To do
Starting at the line that contains "lane32[:, h %" in the listing below, write out every line word for word until you have written the line that contains "turn_x(*(after if r".

Material to process
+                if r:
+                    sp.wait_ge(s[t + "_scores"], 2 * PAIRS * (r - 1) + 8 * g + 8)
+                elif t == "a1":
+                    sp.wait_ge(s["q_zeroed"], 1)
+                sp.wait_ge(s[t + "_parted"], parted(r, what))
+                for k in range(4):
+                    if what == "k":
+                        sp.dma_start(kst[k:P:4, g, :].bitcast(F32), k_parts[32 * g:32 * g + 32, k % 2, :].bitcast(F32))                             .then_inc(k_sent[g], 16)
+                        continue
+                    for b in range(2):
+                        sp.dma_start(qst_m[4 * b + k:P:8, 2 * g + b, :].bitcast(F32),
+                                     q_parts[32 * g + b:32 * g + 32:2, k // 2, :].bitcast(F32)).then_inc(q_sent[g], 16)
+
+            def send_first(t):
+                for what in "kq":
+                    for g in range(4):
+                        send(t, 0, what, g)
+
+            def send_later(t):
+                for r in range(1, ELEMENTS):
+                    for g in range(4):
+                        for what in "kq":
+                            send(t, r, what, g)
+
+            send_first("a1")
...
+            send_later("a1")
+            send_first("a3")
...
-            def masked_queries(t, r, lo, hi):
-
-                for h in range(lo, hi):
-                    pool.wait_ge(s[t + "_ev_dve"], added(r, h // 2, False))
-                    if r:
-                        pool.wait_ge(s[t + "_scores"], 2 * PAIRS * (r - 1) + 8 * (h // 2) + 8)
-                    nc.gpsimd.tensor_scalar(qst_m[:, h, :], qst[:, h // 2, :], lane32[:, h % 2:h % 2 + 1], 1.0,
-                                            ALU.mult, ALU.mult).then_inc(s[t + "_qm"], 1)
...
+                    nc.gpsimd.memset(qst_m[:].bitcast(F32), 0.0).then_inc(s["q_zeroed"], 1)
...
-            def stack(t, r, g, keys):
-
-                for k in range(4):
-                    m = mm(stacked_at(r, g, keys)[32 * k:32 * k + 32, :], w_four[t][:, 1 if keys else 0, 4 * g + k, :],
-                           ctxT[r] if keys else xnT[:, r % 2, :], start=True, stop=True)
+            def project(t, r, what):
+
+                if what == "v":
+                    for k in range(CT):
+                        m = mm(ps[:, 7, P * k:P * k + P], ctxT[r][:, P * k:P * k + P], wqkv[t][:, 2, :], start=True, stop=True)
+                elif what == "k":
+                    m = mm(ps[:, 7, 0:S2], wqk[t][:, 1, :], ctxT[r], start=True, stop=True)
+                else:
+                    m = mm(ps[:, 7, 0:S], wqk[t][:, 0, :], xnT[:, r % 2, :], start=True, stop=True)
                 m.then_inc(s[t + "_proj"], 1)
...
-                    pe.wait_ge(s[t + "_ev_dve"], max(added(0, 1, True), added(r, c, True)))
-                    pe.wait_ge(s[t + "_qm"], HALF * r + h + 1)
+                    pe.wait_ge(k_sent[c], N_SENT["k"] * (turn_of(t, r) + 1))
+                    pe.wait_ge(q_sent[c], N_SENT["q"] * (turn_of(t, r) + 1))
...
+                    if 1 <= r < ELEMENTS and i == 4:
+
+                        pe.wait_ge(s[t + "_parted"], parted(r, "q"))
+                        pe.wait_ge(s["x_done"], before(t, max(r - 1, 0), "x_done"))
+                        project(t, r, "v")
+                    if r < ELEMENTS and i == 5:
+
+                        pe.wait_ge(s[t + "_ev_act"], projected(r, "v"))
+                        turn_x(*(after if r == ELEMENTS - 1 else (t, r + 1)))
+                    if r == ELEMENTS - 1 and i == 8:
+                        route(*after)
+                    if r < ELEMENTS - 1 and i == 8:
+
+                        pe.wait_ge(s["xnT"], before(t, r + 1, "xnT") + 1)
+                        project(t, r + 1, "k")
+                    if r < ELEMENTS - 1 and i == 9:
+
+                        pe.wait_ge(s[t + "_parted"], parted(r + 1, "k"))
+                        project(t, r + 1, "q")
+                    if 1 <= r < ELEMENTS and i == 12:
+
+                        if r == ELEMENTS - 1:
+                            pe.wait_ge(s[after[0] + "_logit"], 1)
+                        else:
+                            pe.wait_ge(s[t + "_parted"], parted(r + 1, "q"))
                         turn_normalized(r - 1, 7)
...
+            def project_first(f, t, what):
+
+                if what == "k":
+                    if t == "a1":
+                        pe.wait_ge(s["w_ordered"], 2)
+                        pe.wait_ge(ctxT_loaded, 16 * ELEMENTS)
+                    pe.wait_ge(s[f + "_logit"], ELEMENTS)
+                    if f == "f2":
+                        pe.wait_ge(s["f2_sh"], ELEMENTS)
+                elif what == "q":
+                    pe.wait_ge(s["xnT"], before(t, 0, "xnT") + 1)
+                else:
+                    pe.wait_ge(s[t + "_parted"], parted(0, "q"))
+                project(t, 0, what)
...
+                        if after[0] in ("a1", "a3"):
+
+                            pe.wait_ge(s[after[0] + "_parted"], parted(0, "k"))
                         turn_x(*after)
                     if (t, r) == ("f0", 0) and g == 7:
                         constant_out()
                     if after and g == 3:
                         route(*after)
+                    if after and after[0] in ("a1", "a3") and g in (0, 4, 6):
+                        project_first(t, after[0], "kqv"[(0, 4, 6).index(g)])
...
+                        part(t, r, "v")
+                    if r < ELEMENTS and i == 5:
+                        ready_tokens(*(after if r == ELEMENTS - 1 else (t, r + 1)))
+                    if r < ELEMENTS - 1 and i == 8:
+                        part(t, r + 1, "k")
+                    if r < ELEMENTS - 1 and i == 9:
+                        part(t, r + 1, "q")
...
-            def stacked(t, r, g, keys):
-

Answer below
-                    nc.gpsimd.tensor_scalar(qst_m[:, h, :], qst[:, h // 2, :], lane32[:, h % 2:h % 2 + 1], 1.0,
-                                            ALU.mult, ALU.mult).then_inc(s[t + "_qm"], 1)
...
+                    nc.gpsimd.memset(qst_m[:].bitcast(F32), 0.0).then_inc(s["q_zeroed"], 1)
...
-            def stack(t, r, g, keys):
-
-                for k in range(4):
-                    m = mm(stacked_at(r, g, keys)[32 * k:32 * k + 32, :], w_four[t][:, 1 if keys else 0, 4 * g + k, :],
-                           ctxT[r] if keys else xnT[:, r % 2, :], start=True, stop=True)
+            def project(t, r, what):
+
+                if what == "v":
+                    for k in range(CT):
+                        m = mm(ps[:, 7, P * k:P * k + P], ctxT[r][:, P * k:P * k + P], wqkv[t][:, 2, :], start=True, stop=True)
+                elif what == "k":
+                    m = mm(ps[:, 7, 0:S2], wqk[t][:, 1, :], ctxT[r], start=True, stop=True)
+                else:
+                    m = mm(ps[:, 7, 0:S], wqk[t][:, 0, :], xnT[:, r % 2, :], start=True, stop=True)
                 m.then_inc(s[t + "_proj"], 1)
...
-                    pe.wait_ge(s[t + "_ev_dve"], max(added(0, 1, True), added(r, c, True)))
-                    pe.wait_ge(s[t + "_qm"], HALF * r + h + 1)
+                    pe.wait_ge(k_sent[c], N_SENT["k"] * (turn_of(t, r) + 1))
+                    pe.wait_ge(q_sent[c], N_SENT["q"] * (turn_of(t, r) + 1))
...
+                    if 1 <= r < ELEMENTS and i == 4:
+
+                        pe.wait_ge(s[t + "_parted"], parted(r, "q"))
+                        pe.wait_ge(s["x_done"], before(t, max(r - 1, 0), "x_done"))
+                        project(t, r, "v")
+                    if r < ELEMENTS and i == 5:
+
+                        pe.wait_ge(s[t + "_ev_act"], projected(r, "v"))
+                        turn_x(*(after if r == ELEMENTS - 1 else (t, r + 1)))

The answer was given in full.